The MES of Russia was a federal body implementing the executive functions relating to the development of state policy and to legal regulation in the following spheres: scientific, scientific and technical and innovative activity, the development of federal centers of science and high technology, state scientific centers and so called "science-cities" and intellectual property, youth policy, education, guardianship and tutorship, social support and social protection of students and pupils of educational institutions.

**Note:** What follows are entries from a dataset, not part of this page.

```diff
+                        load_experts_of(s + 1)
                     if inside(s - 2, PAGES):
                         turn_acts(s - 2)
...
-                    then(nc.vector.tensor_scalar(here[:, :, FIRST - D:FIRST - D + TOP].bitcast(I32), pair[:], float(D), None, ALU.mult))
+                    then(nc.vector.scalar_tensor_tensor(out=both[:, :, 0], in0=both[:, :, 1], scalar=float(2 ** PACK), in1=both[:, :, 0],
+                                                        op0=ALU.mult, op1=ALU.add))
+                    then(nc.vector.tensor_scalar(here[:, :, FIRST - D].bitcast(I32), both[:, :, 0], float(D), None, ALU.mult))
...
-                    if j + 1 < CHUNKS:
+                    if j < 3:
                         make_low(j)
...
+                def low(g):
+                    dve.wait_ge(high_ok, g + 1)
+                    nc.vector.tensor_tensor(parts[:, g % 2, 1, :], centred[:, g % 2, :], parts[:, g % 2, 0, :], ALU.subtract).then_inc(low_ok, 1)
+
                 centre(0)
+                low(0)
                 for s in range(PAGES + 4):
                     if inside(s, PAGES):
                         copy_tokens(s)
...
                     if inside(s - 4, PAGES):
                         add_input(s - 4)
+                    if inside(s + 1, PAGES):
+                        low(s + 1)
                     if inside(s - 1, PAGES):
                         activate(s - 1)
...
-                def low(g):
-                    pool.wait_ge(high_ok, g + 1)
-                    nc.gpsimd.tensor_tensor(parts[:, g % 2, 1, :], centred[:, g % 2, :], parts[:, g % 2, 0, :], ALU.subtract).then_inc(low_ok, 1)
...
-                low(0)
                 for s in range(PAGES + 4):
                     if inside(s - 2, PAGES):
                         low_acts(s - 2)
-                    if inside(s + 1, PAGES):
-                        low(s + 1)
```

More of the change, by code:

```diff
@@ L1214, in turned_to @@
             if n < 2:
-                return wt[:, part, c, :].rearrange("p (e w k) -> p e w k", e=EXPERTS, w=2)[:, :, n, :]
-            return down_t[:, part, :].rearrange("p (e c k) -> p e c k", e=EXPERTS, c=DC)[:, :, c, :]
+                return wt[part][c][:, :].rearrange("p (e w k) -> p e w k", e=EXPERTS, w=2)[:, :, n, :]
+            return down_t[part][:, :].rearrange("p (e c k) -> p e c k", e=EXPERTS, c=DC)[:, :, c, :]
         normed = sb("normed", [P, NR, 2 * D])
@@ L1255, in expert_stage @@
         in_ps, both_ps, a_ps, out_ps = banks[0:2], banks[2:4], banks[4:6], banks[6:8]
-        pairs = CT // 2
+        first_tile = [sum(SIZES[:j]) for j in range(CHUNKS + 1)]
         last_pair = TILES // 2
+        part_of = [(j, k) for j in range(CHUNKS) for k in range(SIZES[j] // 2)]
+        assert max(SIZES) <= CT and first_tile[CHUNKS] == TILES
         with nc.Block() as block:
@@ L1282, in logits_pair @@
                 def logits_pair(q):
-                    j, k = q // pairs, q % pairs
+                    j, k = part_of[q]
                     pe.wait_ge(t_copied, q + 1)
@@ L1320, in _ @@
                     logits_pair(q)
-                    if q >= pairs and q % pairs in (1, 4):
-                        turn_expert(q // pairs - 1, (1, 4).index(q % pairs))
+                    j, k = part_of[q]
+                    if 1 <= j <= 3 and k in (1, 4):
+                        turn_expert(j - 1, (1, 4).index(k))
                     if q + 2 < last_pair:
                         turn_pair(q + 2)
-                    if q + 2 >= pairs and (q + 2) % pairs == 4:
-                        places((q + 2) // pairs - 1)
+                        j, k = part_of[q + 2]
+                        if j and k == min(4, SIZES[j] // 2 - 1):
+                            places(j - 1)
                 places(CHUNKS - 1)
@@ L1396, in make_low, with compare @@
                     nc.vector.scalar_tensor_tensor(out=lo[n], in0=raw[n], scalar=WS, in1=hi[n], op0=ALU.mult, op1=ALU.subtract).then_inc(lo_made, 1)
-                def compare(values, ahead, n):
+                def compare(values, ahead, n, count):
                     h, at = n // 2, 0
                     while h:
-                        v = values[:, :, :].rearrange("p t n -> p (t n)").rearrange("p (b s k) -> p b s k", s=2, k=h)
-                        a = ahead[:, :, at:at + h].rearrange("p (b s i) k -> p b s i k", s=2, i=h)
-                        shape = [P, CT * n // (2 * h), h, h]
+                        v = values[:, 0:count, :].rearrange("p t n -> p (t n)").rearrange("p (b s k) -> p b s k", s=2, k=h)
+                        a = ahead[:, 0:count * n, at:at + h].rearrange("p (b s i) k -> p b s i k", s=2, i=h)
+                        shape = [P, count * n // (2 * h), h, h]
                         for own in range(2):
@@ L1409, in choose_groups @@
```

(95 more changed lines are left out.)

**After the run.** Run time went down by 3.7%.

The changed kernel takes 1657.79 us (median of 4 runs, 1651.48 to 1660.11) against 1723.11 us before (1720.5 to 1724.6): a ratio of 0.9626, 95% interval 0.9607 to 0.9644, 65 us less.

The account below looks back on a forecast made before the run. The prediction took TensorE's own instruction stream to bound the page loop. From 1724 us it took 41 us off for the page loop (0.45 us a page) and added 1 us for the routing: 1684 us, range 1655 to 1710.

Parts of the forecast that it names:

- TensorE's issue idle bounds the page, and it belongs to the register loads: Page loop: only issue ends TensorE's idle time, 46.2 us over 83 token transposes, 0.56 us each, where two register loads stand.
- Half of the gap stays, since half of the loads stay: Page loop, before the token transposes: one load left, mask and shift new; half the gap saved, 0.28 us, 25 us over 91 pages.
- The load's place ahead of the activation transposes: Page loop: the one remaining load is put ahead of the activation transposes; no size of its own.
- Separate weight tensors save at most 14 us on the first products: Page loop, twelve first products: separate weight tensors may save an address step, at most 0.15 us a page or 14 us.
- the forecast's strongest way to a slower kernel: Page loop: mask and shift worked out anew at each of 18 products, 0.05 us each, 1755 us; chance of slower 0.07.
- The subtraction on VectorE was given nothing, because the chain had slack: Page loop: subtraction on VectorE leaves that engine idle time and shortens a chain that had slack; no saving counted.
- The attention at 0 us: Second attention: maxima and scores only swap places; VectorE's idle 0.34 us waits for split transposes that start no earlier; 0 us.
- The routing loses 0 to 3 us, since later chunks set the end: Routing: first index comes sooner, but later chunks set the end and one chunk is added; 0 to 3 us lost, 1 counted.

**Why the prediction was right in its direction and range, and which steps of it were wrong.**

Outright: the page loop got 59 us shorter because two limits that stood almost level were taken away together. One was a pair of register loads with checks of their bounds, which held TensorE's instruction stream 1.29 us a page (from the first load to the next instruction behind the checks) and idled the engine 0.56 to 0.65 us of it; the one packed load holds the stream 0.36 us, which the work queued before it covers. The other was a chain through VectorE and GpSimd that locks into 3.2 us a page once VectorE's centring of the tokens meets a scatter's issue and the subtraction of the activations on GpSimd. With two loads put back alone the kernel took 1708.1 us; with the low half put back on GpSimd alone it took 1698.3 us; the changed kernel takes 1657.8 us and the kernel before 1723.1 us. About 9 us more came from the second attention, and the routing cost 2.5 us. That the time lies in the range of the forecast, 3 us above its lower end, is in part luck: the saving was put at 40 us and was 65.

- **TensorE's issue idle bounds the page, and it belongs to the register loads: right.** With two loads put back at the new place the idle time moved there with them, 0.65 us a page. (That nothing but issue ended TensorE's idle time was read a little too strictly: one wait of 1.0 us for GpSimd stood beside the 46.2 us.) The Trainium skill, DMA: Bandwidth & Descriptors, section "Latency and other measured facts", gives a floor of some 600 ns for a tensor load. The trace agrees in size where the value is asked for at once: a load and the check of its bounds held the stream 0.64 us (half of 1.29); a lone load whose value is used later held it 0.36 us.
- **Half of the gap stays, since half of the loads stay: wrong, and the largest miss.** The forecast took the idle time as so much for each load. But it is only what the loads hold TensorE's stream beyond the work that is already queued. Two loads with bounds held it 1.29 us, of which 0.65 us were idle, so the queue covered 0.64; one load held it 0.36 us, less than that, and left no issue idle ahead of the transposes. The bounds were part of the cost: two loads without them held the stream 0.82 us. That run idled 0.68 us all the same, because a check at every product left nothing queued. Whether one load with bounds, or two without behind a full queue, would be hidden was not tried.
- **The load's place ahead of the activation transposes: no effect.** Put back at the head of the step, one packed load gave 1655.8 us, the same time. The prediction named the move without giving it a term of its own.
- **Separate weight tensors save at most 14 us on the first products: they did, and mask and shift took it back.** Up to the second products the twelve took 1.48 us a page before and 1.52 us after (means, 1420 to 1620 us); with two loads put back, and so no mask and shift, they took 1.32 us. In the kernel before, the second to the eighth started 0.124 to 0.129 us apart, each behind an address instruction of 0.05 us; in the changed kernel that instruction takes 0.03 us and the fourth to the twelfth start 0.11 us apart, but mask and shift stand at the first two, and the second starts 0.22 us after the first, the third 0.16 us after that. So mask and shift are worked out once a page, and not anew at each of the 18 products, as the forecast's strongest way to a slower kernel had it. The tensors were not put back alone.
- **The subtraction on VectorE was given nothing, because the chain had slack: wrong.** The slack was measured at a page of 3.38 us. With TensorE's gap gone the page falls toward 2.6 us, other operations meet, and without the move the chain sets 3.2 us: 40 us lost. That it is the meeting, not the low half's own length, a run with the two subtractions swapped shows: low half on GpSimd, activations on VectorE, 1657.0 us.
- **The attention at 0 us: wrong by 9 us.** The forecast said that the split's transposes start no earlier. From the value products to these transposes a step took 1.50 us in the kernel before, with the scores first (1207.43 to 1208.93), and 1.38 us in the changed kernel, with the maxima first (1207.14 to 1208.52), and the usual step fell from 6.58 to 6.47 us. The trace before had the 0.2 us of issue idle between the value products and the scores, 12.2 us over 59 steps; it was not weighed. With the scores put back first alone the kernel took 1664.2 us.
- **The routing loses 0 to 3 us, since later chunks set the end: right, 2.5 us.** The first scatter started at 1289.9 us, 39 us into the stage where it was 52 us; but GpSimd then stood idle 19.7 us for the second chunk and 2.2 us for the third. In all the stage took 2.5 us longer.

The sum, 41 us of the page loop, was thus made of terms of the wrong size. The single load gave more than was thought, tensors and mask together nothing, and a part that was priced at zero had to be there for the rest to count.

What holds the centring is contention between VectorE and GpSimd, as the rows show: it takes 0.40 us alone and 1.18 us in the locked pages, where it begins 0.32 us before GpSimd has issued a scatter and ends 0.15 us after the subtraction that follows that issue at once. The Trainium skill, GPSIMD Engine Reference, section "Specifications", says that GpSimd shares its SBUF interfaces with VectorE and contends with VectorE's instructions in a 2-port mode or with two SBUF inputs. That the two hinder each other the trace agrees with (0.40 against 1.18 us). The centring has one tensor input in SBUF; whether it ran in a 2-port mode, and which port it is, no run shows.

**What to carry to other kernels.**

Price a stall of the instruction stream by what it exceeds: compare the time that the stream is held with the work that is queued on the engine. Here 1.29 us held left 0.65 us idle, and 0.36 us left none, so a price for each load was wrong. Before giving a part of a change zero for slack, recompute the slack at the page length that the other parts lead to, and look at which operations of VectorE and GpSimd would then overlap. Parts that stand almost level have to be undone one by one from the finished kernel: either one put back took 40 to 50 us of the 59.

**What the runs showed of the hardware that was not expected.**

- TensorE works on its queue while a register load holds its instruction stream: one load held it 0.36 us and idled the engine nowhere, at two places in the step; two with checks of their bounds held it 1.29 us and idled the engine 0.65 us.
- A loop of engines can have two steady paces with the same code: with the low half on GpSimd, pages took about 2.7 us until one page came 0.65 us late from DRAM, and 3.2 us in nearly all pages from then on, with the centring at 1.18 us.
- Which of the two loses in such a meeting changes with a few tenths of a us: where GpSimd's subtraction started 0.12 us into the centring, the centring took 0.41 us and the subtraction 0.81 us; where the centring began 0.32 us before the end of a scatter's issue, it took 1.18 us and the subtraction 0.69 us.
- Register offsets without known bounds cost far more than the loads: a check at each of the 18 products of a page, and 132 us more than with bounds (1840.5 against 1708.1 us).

The Ministry of Education and Science of Russia was a federal executive authority responsible for the state policy development and normative and legal regulation in the sphere of education, research, scientific, technological and innovation activities, nanotechnology, intellectual property, as well as in the sphere of nurturing, social support and social protection of students and pupils of educational institutions. The Ministry assumed responsibility for the demolished Federal Science and Innovations Agency and the Federal Education Agency as per the Decree of the President of the Russian Federation on March 4, 2010 №271.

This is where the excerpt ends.